Entries taken from a collection:
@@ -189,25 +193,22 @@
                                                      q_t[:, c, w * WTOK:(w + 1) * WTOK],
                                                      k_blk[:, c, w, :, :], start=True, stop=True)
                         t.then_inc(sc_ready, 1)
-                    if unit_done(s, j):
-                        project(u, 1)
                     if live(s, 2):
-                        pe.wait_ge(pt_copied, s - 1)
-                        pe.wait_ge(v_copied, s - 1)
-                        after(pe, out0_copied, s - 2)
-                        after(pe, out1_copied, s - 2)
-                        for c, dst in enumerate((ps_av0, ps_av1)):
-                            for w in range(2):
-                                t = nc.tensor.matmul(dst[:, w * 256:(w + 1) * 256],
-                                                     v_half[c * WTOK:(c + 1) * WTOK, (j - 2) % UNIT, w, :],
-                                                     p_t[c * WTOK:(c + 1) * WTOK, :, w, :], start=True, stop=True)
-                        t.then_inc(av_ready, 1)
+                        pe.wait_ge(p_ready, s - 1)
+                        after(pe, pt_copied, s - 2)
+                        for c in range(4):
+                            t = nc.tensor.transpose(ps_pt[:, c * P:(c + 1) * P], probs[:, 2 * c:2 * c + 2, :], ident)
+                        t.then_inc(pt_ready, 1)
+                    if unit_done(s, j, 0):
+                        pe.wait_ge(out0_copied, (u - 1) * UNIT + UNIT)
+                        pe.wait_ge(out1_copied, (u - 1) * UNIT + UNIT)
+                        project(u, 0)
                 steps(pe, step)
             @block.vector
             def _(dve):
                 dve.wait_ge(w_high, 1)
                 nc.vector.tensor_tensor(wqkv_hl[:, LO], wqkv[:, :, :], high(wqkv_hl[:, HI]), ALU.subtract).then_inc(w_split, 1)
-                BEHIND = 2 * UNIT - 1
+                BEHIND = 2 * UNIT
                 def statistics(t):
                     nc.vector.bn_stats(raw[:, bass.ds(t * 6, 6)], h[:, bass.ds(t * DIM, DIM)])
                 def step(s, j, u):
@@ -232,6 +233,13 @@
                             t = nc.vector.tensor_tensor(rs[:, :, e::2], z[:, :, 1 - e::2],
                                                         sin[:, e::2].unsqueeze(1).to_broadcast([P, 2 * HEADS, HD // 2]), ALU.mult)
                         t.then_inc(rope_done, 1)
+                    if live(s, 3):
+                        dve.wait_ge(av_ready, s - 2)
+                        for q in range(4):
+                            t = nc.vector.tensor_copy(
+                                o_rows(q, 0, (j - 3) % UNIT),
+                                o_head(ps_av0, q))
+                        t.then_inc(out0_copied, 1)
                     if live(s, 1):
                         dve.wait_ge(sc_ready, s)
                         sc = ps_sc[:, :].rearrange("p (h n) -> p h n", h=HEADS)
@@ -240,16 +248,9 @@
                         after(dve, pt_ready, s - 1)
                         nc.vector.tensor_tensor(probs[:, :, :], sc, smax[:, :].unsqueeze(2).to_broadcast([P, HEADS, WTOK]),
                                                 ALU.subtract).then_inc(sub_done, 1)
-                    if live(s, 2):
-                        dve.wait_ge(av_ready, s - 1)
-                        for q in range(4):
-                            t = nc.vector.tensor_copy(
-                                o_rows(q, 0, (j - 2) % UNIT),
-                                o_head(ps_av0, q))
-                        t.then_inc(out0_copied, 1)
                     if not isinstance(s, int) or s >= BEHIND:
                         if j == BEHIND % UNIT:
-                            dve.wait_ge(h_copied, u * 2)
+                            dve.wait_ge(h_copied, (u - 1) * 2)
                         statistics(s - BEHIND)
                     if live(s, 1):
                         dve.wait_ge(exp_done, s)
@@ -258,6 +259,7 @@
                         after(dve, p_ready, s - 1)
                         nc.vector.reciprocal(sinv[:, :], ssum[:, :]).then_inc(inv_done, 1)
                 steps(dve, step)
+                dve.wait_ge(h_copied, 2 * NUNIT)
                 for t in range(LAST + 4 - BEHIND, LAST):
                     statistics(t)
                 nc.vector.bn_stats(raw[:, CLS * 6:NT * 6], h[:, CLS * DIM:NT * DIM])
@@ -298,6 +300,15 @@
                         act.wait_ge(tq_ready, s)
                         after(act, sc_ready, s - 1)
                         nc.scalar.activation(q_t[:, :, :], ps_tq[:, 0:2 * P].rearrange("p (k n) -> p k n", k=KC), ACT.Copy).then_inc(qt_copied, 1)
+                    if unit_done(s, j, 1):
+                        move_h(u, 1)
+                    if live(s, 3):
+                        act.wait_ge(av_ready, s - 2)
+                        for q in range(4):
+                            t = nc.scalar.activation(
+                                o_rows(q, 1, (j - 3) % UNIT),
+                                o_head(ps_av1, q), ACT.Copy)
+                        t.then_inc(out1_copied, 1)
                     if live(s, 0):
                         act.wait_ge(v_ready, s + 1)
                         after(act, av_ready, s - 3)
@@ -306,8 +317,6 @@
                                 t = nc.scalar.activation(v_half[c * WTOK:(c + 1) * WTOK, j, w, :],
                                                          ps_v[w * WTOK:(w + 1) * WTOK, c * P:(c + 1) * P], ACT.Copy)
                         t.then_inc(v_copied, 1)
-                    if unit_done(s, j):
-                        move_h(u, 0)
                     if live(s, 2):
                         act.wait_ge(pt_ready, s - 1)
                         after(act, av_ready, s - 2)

What to do:
Your output should match the records above word for word.

Completed exercise:
@@ -189,25 +193,22 @@
                                                      q_t[:, c, w * WTOK:(w + 1) * WTOK],
                                                      k_blk[:, c, w, :, :], start=True, stop=True)
                         t.then_inc(sc_ready, 1)
-                    if unit_done(s, j):
-                        project(u, 1)
                     if live(s, 2):
-                        pe.wait_ge(pt_copied, s - 1)
-                        pe.wait_ge(v_copied, s - 1)
-                        after(pe, out0_copied, s - 2)
-                        after(pe, out1_copied, s - 2)
-                        for c, dst in enumerate((ps_av0, ps_av1)):
-                            for w in range(2):
-                                t = nc.tensor.matmul(dst[:, w * 256:(w + 1) * 256],
-                                                     v_half[c * WTOK:(c + 1) * WTOK, (j - 2) % UNIT, w, :],
-                                                     p_t[c * WTOK:(c + 1) * WTOK, :, w, :], start=True, stop=True)
-                        t.then_inc(av_ready, 1)
+                        pe.wait_ge(p_ready, s - 1)
+                        after(pe, pt_copied, s - 2)
+                        for c in range(4):
+                            t = nc.tensor.transpose(ps_pt[:, c * P:(c + 1) * P], probs[:, 2 * c:2 * c + 2, :], ident)
+                        t.then_inc(pt_ready, 1)
+                    if unit_done(s, j, 0):
+                        pe.wait_ge(out0_copied, (u - 1) * UNIT + UNIT)
+                        pe.wait_ge(out1_copied, (u - 1) * UNIT + UNIT)
+                        project(u, 0)
                 steps(pe, step)
             @block.vector
             def _(dve):
                 dve.wait_ge(w_high, 1)
                 nc.vector.tensor_tensor(wqkv_hl[:, LO], wqkv[:, :, :], high(wqkv_hl[:, HI]), ALU.subtract).then_inc(w_split, 1)
-                BEHIND = 2 * UNIT - 1
+                BEHIND = 2 * UNIT
                 def statistics(t):
                     nc.vector.bn_stats(raw[:, bass.ds(t * 6, 6)], h[:, bass.ds(t * DIM, DIM)])
                 def step(s, j, u):
@@ -232,6 +233,13 @@
                             t = nc.vector.tensor_tensor(rs[:, :, e::2], z[:, :, 1 - e::2],
                                                         sin[:, e::2].unsqueeze(1).to_broadcast([P, 2 * HEADS, HD // 2]), ALU.mult)
                         t.then_inc(rope_done, 1)
+                    if live(s, 3):
+                        dve.wait_ge(av_ready, s - 2)
+                        for q in range(4):
+                            t = nc.vector.tensor_copy(
+                                o_rows(q, 0, (j - 3) % UNIT),
+                                o_head(ps_av0, q))
+                        t.then_inc(out0_copied, 1)
                     if live(s, 1):
                         dve.wait_ge(sc_ready, s)
                         sc = ps_sc[:, :].rearrange("p (h n) -> p h n", h=HEADS)
@@ -240,16 +248,9 @@
                         after(dve, pt_ready, s - 1)
                         nc.vector.tensor_tensor(probs[:, :, :], sc, smax[:, :].unsqueeze(2).to_broadcast([P, HEADS, WTOK]),
                                                 ALU.subtract).then_inc(sub_done, 1)
-                    if live(s, 2):
-                        dve.wait_ge(av_ready, s - 1)
-                        for q in range(4):
-                            t = nc.vector.tensor_copy(
-                                o_rows(q, 0, (j - 2) % UNIT),
-                                o_head(ps_av0, q))
-                        t.then_inc(out0_copied, 1)
                     if not isinstance(s, int) or s >= BEHIND:
                         if j == BEHIND % UNIT:
-                            dve.wait_ge(h_copied, u * 2)
+                            dve.wait_ge(h_copied, (u - 1) * 2)
                         statistics(s - BEHIND)
                     if live(s, 1):
                         dve.wait_ge(exp_done, s)
@@ -258,6 +259,7 @@
                         after(dve, p_ready, s - 1)
                         nc.vector.reciprocal(sinv[:, :], ssum[:, :]).then_inc(inv_done, 1)
                 steps(dve, step)
+                dve.wait_ge(h_copied, 2 * NUNIT)
                 for t in range(LAST + 4 - BEHIND, LAST):
                     statistics(t)
                 nc.vector.bn_stats(raw[:, CLS * 6:NT * 6], h[:, CLS * DIM:NT * DIM])
@@ -298,6 +300,15 @@
                         act.wait_ge(tq_ready, s)
                         after(act, sc_ready, s - 1)
                         nc.scalar.activation(q_t[:, :, :], ps_tq[:, 0:2 * P].rearrange("p (k n) -> p k n", k=KC), ACT.Copy).then_inc(qt_copied, 1)
+                    if unit_done(s, j, 1):
+                        move_h(u, 1)
+                    if live(s, 3):
+                        act.wait_ge(av_ready, s - 2)
+                        for q in range(4):
+                            t = nc.scalar.activation(
+                                o_rows(q, 1, (j - 3) % UNIT),
+                                o_head(ps_av1, q), ACT.Copy)
+                        t.then_inc(out1_copied, 1)
                     if live(s, 0):
                         act.wait_ge(v_ready, s + 1)
                         after(act, av_ready, s - 3)
@@ -306,8 +317,6 @@
                                 t = nc.scalar.activation(v_half[c * WTOK:(c + 1) * WTOK, j, w, :],
                                                          ps_v[w * WTOK:(w + 1) * WTOK, c * P:(c + 1) * P], ACT.Copy)
                         t.then_inc(v_copied, 1)
-                    if unit_done(s, j):
-                        move_h(u, 0)
                     if live(s, 2):
                         act.wait_ge(pt_ready, s - 1)
                         after(act, av_ready, s - 2)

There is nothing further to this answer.